Yes, but what do you think matters more: - Safety and (in the long run) human lives - More papers ?

jononor 5 months ago
Turns out we are the main paperclip optimizers...
- anticensor 5 months ago
  
  or goat compressors: https://x.com/GZilgalvis/status/1883107575010619649

winwang 5 months ago

Depends on if we can interpret the final hidden layer. It's plausible we evolve models to _have_ interpretable (final/reasoning) hidden layers, just that they aren't constrained to the (same representation of) input/output domains (i.e. tokens).

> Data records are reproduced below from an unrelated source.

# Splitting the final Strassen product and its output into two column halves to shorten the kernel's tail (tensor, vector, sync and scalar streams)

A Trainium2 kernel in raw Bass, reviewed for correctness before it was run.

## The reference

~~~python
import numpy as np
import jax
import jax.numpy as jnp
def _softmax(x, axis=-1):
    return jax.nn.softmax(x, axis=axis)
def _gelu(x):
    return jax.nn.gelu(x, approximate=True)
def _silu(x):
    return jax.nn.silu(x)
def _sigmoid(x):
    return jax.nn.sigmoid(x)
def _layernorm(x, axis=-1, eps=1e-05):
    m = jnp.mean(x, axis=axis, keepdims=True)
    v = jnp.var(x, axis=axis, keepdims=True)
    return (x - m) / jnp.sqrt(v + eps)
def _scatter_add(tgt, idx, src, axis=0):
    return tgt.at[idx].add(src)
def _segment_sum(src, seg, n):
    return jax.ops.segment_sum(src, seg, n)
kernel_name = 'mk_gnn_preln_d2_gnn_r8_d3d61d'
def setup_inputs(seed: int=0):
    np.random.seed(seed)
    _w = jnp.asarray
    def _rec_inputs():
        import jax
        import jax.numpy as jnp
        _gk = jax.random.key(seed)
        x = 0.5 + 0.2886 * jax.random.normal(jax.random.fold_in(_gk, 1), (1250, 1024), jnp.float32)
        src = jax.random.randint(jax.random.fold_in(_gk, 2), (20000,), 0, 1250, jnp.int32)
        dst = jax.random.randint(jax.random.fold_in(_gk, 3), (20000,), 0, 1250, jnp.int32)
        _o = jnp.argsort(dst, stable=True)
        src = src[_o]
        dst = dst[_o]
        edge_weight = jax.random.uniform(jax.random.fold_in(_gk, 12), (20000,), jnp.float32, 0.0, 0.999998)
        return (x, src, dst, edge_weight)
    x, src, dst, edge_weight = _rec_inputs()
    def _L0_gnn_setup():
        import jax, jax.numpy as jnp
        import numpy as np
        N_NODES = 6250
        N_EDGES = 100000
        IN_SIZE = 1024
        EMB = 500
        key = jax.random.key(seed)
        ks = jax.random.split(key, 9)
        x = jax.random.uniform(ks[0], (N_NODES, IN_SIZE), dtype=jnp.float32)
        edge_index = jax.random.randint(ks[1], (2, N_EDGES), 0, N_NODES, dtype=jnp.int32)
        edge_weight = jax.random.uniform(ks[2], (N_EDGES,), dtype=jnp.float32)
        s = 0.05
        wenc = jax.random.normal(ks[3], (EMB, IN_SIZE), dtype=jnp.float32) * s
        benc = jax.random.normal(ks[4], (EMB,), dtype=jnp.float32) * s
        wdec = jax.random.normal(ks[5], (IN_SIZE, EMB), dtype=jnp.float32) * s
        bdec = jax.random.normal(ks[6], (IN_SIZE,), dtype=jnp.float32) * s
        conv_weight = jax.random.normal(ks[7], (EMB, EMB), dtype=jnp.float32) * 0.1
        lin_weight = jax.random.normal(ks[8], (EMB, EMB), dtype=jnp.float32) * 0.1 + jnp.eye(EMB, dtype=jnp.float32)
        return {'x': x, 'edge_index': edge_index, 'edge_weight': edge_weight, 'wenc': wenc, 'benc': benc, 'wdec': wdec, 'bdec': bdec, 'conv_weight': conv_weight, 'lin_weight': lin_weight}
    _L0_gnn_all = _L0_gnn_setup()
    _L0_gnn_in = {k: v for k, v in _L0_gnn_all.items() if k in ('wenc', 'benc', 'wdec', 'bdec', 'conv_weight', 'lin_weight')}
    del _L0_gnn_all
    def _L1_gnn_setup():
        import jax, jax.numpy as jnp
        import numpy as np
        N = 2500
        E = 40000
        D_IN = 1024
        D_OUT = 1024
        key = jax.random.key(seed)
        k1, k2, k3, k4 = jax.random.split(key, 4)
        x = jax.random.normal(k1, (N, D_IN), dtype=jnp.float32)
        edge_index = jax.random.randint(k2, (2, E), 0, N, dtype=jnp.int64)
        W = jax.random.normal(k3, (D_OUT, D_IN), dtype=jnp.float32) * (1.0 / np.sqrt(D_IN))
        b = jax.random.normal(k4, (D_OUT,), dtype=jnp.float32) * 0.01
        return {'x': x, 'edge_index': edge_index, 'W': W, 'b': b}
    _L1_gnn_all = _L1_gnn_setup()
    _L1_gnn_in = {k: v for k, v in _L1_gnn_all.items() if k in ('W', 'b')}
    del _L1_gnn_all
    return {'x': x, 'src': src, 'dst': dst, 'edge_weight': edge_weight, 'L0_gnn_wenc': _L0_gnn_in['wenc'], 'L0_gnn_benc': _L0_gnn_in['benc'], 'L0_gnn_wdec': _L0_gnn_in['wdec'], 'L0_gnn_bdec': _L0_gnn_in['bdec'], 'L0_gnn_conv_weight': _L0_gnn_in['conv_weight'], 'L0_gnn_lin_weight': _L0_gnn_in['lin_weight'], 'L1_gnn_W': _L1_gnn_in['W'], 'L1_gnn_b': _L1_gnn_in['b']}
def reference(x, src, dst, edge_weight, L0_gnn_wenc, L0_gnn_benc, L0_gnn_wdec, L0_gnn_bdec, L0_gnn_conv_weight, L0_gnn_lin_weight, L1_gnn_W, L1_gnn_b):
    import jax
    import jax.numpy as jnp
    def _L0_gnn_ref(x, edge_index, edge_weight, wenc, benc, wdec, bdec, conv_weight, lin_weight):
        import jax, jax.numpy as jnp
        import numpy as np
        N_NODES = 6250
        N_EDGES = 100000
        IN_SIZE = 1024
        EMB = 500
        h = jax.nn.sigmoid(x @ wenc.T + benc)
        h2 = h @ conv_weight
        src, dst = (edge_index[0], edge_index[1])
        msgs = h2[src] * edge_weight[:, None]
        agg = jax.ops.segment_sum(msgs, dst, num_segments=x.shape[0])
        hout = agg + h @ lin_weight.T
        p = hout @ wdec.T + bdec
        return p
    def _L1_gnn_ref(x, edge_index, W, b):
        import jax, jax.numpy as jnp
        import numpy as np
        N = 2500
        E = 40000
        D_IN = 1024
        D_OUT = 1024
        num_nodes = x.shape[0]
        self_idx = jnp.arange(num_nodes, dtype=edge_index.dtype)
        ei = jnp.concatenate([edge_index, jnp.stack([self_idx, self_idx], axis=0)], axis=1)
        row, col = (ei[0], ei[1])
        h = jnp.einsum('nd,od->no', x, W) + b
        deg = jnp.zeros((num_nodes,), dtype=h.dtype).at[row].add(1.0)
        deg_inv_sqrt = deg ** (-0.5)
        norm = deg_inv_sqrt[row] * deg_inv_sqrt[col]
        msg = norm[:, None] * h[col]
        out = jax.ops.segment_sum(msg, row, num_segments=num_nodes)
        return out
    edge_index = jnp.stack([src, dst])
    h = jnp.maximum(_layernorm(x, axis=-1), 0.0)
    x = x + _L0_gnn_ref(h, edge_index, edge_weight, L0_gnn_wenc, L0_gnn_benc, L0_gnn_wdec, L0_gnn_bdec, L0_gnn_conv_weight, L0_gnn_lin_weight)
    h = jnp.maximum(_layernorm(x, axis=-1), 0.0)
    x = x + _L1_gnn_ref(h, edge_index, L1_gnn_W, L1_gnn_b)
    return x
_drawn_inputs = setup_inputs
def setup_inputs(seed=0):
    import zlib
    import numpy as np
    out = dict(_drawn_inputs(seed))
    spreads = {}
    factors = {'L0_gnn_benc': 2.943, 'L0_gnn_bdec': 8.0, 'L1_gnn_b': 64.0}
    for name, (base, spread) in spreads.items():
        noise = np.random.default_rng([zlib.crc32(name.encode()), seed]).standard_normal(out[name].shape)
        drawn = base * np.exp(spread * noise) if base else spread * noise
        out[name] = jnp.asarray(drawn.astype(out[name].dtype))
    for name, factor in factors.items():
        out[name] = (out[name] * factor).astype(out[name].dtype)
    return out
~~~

swagmoney1606 5 months ago

We should always be able to clearly understand and interpret all of the thinking leading to an action done by an AI. What would the point be if we don't know what it's doing, just that it is doing "something"

IshKebab 5 months ago

I don't see how it is any more dangerous than the already existing black-box nature of DNNs.

nowittyusername 5 months ago

the hidden tokens can be decoded to English language if the user wants to see the thinking process.

patcon 5 months ago

Yeah, agreed. The limits of human minds constrain language. To allow these things to reason outside words is in my intuitions a tactic with more abundant paths toward super intelligence, and the exact sort of path we'll have a harder time monitoring (we'll need fancy tools to introspect instead of just watching it think)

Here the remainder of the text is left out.